病弱陰陽師と封鬼の娶嫁

「…は?」

以外にもそう口を開いたのは父でも牡丹でもない。
それは一際離れた場所で静かに一連の騒動を静観していた宗次郎からの声だった。彼はニコリと微笑む手前、冷たく放った言葉の威力には何処か薄気味悪ささえある。だが直ぐ父の声で空気はかき消された。

「桔梗を…五芒家が貰い受けるですと⁉ですがその娘は既に妖のお手付き済み。そんな穢れ者を五芒家へ嫁がせるなど。穢れた血が陰陽師の血と交わるなどあってはなりません!」

両親の必死めいた形相に五芒は何食わぬ顔をすればチヨを抱き上げる。

「わざわざ説明が必要か?所詮は下弦程度のお前達に拒否権を与えたつもりなどない。口を慎め」

強い陰陽師のオーラに威圧されればひとたまりもない。
先日の優しさは何処へやら。
五芒の冷酷さに両親は恐れ慄き非礼を詫びれば、次に五芒は穏やかな表情に戻り桔梗を見つめた。

「俺の式が君を認めている。
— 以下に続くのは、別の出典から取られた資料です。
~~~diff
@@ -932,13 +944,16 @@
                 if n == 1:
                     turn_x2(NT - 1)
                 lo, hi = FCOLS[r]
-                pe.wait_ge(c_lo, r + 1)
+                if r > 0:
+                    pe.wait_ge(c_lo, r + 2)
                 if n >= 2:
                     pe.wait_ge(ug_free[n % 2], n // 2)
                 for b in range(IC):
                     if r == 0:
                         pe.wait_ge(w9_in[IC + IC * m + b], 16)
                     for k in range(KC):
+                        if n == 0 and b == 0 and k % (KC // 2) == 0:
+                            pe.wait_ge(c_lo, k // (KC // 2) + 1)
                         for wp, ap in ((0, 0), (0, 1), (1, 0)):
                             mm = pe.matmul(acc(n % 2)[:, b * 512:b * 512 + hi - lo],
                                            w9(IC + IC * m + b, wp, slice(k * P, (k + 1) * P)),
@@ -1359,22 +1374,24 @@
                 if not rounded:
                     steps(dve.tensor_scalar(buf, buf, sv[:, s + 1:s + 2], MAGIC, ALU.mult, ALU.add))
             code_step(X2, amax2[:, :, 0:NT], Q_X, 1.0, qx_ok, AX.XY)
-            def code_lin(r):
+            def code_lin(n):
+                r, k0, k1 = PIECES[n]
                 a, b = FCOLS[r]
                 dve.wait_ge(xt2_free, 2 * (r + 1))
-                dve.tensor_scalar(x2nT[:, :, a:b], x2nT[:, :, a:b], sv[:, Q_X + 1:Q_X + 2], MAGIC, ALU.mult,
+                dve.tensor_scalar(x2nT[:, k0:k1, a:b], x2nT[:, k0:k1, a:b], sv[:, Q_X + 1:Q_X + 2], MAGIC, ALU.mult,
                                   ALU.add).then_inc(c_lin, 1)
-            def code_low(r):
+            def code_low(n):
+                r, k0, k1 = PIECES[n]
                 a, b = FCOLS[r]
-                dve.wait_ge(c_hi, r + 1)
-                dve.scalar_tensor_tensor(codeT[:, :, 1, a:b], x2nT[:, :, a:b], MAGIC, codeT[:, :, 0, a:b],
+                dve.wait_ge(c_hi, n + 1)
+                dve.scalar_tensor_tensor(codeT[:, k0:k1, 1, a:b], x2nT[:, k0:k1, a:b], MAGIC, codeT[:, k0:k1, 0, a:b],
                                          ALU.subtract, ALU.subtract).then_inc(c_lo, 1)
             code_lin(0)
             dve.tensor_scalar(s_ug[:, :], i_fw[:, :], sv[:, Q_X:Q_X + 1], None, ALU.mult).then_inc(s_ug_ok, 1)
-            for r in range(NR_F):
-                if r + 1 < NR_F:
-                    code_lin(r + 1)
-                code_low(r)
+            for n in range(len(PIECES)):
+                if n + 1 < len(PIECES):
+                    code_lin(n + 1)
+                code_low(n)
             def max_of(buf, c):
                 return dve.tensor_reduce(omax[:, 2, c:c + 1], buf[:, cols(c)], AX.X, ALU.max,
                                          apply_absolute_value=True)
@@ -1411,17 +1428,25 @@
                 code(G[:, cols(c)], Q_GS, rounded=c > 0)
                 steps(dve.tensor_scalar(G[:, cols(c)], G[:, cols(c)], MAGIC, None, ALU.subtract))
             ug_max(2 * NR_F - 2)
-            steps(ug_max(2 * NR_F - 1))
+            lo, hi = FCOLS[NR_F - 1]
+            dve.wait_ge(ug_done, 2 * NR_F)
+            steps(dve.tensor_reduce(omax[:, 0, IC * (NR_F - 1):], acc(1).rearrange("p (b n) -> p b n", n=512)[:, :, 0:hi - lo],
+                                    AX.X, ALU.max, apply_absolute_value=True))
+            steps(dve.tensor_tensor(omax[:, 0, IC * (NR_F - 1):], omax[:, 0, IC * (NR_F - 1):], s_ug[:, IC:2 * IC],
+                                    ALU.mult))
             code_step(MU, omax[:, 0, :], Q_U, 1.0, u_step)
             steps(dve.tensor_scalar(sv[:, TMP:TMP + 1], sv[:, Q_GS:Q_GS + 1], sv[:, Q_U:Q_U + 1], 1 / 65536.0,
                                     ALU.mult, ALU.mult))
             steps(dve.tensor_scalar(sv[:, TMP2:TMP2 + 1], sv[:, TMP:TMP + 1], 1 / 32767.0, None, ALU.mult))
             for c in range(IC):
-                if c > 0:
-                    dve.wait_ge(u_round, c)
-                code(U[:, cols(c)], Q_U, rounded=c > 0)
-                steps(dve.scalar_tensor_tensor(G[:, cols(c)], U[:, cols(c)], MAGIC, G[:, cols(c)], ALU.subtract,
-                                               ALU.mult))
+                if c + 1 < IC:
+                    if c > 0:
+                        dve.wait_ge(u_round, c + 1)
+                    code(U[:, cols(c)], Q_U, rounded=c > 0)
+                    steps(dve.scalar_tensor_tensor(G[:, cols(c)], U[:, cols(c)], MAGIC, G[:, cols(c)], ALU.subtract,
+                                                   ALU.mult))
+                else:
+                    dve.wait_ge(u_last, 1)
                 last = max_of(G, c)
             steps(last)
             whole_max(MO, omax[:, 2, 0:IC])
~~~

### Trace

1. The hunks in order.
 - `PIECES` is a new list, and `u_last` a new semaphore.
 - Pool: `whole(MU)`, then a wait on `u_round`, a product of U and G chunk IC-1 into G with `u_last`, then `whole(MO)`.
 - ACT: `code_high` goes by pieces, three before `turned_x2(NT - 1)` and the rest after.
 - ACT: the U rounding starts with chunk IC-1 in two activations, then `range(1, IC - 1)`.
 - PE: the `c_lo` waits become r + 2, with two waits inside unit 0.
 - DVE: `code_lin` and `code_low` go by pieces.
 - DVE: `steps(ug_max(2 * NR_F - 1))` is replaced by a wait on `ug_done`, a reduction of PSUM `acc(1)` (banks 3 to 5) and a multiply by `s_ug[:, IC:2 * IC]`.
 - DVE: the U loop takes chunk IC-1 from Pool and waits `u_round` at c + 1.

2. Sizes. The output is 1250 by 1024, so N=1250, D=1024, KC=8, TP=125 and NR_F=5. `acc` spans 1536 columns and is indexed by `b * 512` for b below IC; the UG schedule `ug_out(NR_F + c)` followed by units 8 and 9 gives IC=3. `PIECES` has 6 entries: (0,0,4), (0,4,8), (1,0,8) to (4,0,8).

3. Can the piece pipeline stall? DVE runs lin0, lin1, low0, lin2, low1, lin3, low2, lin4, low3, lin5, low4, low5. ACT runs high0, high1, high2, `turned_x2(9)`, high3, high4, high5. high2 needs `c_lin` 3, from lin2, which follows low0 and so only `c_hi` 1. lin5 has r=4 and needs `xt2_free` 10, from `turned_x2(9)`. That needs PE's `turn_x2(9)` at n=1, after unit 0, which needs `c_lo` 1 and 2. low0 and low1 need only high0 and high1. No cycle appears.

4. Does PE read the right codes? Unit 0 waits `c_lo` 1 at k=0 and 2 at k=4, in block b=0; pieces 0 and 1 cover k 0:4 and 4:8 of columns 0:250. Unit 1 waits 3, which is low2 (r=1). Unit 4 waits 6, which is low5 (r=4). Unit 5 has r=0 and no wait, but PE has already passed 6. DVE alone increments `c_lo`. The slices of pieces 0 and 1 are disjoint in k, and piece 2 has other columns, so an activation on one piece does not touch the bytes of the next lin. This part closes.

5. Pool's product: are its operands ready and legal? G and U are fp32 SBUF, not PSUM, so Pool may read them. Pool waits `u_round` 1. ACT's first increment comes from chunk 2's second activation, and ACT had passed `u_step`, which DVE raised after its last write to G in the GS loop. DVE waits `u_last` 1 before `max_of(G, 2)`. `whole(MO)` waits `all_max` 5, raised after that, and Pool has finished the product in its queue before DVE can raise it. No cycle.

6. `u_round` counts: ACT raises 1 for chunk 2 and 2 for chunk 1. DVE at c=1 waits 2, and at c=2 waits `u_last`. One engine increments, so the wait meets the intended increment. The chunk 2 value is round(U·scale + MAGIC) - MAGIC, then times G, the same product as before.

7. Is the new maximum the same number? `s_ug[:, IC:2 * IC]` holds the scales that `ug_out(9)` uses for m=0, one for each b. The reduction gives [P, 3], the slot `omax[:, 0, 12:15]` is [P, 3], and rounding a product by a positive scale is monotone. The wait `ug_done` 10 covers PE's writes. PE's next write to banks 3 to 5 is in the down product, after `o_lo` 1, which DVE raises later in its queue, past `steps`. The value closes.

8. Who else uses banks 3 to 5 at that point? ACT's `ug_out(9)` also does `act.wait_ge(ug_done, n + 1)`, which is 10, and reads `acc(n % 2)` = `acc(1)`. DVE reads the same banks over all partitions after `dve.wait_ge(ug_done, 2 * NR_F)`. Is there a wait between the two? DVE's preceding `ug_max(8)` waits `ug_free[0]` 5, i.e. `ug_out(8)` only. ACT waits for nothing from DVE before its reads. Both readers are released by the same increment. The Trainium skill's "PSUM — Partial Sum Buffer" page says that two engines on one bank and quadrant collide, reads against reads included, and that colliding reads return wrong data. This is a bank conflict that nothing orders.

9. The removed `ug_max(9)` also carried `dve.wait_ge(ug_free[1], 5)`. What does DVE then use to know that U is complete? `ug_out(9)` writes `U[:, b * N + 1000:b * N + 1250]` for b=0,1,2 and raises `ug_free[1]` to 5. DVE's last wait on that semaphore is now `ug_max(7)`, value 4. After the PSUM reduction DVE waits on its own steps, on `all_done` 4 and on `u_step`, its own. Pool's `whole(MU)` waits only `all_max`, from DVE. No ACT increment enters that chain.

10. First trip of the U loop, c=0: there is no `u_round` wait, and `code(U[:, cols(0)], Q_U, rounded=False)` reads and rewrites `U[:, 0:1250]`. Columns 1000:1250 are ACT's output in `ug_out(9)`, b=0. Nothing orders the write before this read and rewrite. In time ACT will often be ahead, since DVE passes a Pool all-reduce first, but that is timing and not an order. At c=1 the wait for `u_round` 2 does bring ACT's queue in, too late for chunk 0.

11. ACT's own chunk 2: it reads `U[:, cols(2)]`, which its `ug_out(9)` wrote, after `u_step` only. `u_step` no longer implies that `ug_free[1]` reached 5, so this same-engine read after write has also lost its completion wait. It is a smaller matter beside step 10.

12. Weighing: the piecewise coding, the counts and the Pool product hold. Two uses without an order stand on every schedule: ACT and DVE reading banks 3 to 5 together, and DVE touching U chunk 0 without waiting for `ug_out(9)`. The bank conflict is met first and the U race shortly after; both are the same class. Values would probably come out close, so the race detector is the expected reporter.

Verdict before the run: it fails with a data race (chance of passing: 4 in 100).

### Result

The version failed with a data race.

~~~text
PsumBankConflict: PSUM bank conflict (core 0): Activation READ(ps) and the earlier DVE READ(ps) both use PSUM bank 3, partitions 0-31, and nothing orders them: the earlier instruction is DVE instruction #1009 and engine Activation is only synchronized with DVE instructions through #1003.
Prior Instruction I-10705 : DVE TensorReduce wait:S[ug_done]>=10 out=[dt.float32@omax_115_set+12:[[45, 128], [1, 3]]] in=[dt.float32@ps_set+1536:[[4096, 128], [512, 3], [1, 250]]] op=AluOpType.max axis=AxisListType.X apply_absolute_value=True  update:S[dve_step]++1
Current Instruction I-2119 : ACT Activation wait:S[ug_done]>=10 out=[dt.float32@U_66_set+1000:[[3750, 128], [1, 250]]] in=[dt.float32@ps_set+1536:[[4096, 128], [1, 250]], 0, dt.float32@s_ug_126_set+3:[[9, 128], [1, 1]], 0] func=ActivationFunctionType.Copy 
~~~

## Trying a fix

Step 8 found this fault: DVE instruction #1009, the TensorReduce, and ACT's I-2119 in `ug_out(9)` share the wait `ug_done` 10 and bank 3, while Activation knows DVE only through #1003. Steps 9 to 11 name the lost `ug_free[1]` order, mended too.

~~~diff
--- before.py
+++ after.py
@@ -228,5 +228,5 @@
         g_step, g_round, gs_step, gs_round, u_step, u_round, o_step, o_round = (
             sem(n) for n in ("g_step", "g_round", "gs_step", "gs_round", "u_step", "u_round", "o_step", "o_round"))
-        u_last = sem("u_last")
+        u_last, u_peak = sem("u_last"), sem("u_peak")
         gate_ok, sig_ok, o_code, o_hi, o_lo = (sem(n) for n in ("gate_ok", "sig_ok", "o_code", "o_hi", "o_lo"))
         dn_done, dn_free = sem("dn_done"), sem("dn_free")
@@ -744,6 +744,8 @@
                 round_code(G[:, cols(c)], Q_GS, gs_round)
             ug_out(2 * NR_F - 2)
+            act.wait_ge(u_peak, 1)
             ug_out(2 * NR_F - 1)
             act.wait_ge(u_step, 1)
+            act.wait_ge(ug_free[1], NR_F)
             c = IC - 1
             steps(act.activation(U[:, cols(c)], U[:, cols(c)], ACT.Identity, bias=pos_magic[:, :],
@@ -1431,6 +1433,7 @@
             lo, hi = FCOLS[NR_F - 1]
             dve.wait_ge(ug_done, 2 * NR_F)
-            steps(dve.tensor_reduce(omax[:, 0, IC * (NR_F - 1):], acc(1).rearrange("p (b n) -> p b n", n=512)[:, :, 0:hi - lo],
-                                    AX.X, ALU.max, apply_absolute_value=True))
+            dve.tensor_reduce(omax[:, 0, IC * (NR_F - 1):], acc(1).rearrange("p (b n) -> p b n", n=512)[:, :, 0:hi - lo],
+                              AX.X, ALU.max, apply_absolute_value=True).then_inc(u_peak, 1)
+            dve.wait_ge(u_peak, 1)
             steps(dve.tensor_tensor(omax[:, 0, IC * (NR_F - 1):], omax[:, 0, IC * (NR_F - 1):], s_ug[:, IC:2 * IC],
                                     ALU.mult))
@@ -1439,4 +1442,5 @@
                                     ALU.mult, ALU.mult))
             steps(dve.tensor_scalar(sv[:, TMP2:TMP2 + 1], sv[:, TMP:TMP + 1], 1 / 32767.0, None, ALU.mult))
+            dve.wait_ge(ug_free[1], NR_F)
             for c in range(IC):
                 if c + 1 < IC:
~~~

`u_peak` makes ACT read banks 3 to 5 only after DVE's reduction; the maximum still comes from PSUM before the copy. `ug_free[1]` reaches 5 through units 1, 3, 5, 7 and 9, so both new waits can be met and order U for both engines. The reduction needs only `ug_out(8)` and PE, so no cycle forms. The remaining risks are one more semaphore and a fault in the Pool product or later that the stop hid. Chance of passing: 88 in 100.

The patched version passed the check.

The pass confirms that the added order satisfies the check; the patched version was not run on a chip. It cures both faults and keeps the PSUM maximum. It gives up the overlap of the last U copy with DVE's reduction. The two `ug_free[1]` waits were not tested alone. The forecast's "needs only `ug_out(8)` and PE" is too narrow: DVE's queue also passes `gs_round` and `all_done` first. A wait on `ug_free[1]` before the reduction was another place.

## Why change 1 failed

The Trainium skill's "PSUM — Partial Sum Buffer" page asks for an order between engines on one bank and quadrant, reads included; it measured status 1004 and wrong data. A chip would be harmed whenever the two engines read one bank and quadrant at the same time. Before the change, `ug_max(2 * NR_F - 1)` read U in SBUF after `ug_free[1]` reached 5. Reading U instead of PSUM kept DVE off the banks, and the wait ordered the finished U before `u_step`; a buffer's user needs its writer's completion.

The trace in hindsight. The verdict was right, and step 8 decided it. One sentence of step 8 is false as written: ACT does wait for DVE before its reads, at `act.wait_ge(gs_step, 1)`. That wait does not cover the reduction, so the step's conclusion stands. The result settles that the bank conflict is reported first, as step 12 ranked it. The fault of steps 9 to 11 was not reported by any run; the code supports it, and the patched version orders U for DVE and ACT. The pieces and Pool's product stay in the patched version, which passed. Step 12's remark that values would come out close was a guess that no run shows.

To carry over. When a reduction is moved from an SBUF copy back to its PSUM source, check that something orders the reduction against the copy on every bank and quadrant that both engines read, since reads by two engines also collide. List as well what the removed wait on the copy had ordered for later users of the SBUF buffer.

鬼の刻印がされた龍の加護を受け継ぐ者よ。桔梗、今日をもって君を我が五芒家当主・五芒斗李(ごぼうとうり)の花嫁とする」

にこやかに微笑んだ斗李の顔は桔梗一筋に向けられていた。そんな様子を牡丹は一人憎悪の感情を隠すことなく凄い剣幕で桔梗を睨みつけていた。鬼に娶られ邪気を宿した穢れ者。華族の落ちこぼれ。加護すら失った無能な姉。それを五芒様が見初めたですって?牡丹は悔しくて一人歯を食いしばっていた。五芒が桔梗を連れて部屋を出ようとすれば焦った父が声を荒げる。

「なぜです!なぜそのような娘を!妖の刻印など五芒家にどんな災いを及ぼすか…もしものことがあれば」
「それほど己の地位が心配か?安心しろ、お前達が勝手な真似さえしなければ陰陽師は華族に協力を惜しまないと誓おう。だが桔梗に手を出せばその時は容赦はしない」

念を押して去っていく後ろ姿に悔やむ父。
だがやがて確信をついたように顔を上げた。

「……いや、これは好都合かもしれん。面倒な穢れ者が一族から消えたのだ。五芒家にどんな災いを及ぼそうと所詮は病弱なあの小童一人に何ができる。陰陽師など当主は幾らでも務まろう。華族の地位は盤石。加護ある十二華族がそれを証明してるではないか」
「厄介払いできるのなら、むしろ宜しいのではなくて?」

両親の謎の納得力に牡丹は暗い顔をしていた。

「五芒様の花嫁がお姉様だなんて許さない」

不意に放った冷たい声も嬉しがる両親には聞こえていないよう。宗次郎は未だニコニコと笑いながら立ち上がれば「僕も行きます」と牡丹の呼び止める声に目も暮れず退散する。脳裏に浮かぶ五芒に手を引かれた桔梗。おかしい…君の隣にいるのは自分であった筈なんだと宗次郎は変な感情に駆られた。